If the Trump Era has taught me two things, it is this:
Be good to people when you can.
America is not the country I thought it was.
In fact, it has never been as great as it claimed to be.
The two magazines I read the most are the National Review, the last stand of the conservative political movement, and the refurbished Atlantic, the most thoughtful and balanced archive of the American left.
To be honest, the websites, cable channels, and publications of the far left and far-right seem enraged and unhinged to me, like the President.
Reading them or watching them is like subscribing to a migraine headache.
Both publications remind me that it is possible to be divided, and still be civilized, humane, open-minded, and co-operative.
Democracy needs division and balance, but the point of each of these ideologies seems more and more to be about the hatred of each other, not the well being of the country.

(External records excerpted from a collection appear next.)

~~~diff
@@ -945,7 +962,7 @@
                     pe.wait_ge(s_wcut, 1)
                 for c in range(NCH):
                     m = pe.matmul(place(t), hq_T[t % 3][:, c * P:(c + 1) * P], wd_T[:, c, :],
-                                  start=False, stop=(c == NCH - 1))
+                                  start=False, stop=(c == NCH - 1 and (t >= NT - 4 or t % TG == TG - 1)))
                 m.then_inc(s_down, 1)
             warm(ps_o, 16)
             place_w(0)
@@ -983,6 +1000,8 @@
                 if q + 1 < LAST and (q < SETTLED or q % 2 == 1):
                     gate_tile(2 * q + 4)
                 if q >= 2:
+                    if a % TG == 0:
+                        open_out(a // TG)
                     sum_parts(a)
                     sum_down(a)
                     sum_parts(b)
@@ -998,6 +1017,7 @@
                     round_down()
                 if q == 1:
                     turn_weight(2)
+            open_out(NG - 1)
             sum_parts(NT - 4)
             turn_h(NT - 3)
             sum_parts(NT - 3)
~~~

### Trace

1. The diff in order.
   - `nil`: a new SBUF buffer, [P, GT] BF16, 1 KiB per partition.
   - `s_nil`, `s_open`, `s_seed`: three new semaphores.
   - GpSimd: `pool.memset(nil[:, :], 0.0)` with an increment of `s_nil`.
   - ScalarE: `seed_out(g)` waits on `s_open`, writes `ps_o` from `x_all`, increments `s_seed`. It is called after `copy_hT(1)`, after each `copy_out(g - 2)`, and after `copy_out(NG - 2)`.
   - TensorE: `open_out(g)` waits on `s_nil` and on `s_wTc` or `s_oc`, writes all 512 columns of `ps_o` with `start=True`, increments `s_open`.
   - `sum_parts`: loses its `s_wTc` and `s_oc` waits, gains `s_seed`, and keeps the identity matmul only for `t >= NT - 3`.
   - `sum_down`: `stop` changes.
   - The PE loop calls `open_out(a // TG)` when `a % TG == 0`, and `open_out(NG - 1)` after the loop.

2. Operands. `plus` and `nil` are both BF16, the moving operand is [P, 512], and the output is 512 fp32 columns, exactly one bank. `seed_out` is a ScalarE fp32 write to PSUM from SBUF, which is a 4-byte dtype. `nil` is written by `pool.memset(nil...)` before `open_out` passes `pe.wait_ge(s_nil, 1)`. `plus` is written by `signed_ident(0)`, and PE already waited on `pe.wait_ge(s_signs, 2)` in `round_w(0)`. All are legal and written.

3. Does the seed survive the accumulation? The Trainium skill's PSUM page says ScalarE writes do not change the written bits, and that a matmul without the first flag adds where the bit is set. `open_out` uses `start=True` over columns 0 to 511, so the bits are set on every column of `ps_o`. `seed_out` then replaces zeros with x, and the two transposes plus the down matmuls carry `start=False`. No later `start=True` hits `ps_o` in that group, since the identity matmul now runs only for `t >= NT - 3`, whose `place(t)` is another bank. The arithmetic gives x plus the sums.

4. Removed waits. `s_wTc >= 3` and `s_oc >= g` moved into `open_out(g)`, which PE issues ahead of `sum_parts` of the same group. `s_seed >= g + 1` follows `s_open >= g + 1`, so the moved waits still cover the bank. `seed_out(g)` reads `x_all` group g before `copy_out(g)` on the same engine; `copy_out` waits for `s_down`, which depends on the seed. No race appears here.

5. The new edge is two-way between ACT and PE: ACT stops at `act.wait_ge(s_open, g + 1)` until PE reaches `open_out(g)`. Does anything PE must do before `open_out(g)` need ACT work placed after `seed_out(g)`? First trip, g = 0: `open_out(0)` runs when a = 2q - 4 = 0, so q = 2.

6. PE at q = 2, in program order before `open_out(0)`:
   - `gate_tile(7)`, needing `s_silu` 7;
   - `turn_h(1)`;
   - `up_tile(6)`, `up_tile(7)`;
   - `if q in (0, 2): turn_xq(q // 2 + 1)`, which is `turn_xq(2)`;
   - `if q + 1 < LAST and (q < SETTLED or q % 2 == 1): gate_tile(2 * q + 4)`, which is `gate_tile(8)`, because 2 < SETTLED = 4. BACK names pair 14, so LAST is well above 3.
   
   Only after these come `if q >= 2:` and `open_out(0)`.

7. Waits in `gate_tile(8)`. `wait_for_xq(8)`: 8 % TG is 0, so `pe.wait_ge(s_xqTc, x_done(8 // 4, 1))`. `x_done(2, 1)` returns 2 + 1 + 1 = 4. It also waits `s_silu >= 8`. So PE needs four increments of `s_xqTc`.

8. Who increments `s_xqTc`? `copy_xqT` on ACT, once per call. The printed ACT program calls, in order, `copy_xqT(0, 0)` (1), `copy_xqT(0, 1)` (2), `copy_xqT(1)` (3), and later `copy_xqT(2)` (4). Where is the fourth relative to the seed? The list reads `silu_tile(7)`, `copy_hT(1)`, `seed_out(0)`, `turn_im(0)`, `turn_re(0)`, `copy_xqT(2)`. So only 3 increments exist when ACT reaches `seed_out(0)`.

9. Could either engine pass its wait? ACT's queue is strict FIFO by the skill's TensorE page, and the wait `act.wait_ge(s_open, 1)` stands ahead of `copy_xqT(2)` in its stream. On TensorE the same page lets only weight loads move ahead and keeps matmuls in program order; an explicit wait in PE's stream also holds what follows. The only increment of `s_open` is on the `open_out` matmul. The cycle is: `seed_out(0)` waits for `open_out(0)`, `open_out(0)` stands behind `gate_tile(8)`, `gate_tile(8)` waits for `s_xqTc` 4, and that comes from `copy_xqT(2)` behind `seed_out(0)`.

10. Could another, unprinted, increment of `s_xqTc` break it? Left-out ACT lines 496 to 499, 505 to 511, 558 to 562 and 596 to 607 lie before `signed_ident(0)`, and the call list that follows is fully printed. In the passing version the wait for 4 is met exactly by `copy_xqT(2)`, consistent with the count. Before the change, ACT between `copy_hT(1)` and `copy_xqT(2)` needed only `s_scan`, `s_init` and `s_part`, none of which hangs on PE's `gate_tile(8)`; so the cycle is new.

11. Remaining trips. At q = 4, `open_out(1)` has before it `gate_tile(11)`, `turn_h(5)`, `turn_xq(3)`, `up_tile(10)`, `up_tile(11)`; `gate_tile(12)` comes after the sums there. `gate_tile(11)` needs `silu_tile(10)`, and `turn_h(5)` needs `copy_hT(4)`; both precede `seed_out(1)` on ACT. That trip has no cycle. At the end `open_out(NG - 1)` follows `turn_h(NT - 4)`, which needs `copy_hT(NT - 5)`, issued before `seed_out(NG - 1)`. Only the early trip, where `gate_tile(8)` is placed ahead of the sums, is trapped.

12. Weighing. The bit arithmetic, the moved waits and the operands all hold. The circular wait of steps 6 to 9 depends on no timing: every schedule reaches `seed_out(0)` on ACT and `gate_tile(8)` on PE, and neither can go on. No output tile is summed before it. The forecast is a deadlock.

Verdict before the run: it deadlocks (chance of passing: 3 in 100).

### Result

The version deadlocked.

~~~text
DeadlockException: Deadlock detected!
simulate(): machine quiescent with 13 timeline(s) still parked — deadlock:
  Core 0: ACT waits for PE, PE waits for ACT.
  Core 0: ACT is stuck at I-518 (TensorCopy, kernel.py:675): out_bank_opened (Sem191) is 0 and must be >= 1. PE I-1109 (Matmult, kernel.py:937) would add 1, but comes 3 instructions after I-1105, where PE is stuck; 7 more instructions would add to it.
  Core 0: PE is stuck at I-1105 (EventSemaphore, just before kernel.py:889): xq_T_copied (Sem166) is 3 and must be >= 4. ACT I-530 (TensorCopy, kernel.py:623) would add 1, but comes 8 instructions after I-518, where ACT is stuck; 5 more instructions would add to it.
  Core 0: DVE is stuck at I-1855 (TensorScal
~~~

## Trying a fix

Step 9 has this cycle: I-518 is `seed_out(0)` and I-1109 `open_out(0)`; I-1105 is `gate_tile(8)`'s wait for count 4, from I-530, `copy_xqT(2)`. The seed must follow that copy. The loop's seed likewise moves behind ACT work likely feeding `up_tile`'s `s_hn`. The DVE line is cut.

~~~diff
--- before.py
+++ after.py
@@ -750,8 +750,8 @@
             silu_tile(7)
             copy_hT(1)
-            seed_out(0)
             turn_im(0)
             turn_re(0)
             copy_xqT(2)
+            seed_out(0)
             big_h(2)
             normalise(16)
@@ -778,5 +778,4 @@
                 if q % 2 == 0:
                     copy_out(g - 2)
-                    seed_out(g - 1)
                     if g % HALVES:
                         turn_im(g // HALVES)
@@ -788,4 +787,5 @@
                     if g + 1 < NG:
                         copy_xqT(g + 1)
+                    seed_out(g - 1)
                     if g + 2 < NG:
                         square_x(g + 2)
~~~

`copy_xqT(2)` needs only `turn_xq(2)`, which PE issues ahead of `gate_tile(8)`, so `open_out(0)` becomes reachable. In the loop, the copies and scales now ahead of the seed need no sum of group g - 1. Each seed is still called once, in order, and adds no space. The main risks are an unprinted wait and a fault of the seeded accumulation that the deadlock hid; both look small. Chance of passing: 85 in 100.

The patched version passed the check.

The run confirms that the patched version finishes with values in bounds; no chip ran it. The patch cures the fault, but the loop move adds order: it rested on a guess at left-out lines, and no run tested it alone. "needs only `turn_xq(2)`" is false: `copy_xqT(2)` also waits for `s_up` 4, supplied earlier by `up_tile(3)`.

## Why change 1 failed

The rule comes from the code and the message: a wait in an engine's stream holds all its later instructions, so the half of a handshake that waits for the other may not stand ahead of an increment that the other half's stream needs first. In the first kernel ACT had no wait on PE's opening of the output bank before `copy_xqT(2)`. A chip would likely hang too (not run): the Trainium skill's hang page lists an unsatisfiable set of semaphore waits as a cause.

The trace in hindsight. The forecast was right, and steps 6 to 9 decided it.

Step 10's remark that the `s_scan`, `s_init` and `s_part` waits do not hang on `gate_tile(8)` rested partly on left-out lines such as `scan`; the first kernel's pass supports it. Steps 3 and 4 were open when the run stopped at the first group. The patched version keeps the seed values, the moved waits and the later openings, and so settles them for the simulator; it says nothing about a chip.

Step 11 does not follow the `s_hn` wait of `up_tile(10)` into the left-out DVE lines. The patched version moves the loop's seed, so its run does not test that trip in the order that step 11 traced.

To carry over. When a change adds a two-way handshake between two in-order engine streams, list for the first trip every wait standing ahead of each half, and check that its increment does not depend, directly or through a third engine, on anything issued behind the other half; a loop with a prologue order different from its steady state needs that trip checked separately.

Right now, it seems to me we are locked in a perpetual war, a boxing match without end between the far left and the far right, each too big to be perpetually denied, and too small to dominate themselves.
Trumpism has thrown our pride and joy, our long-functioning civic system, into turmoil, and it was already getting out of balance.
Rich Lowry of the National Review observes persuasively in his latest book The Case For Nationalism, that Trump really has no plan for governing in a second term, his campaign is almost entirely about giving the finger to America’s cultural left and his “Deep State,” which used to be called our government.
The left means to return the favor. On and on we go. Hopefully, a new leader may emerge with a better idea.
In 2016, Trump’s marketing instincts – fear of outsiders – were right on the money. That still works, but the pandemic may have saved the planet from a second term.
When I think of these last four years, I think of the night that changed my life; the night Donald Trump was nominated to be the Republican Party’s presidential candidate.
Trump reignited turned an old deep American tradition, one that has been in remission for a short while, but which helps us understand what is happening today, which was xenophobia: who is an American? The go-to-election strategy of countless demagogues throughout our history.
I think about Trump’s call to arms that night, especially now, as Americans get to vote for their very different ideas about the soul of the country.
The GOP platform put forward by Donald Trump stunned me; it was pure and naked xenophobia.
To many millions of people, it was the message they have long been waiting to hear.
My world was changing around me.
For those who are new to the term, xenophobia is an irrational or unreasoned aversion or hostility to, disdain for, or fear of foreigners, people from different cultures, faiths, or strangers.
Holocaust survivors are traumatized by xenophobia, as it was the focal point of Nazi Germany.
President Trump is no Hitler, but he is a xenophobe. His big contribution to xenophobia has been to broaden the idea to include opposition politicians, people who disagree with him, Democrats, elitists, liberals, or progressives.
He sees everything outside of his loyal base as a threat, an enemy not only of him but of the people.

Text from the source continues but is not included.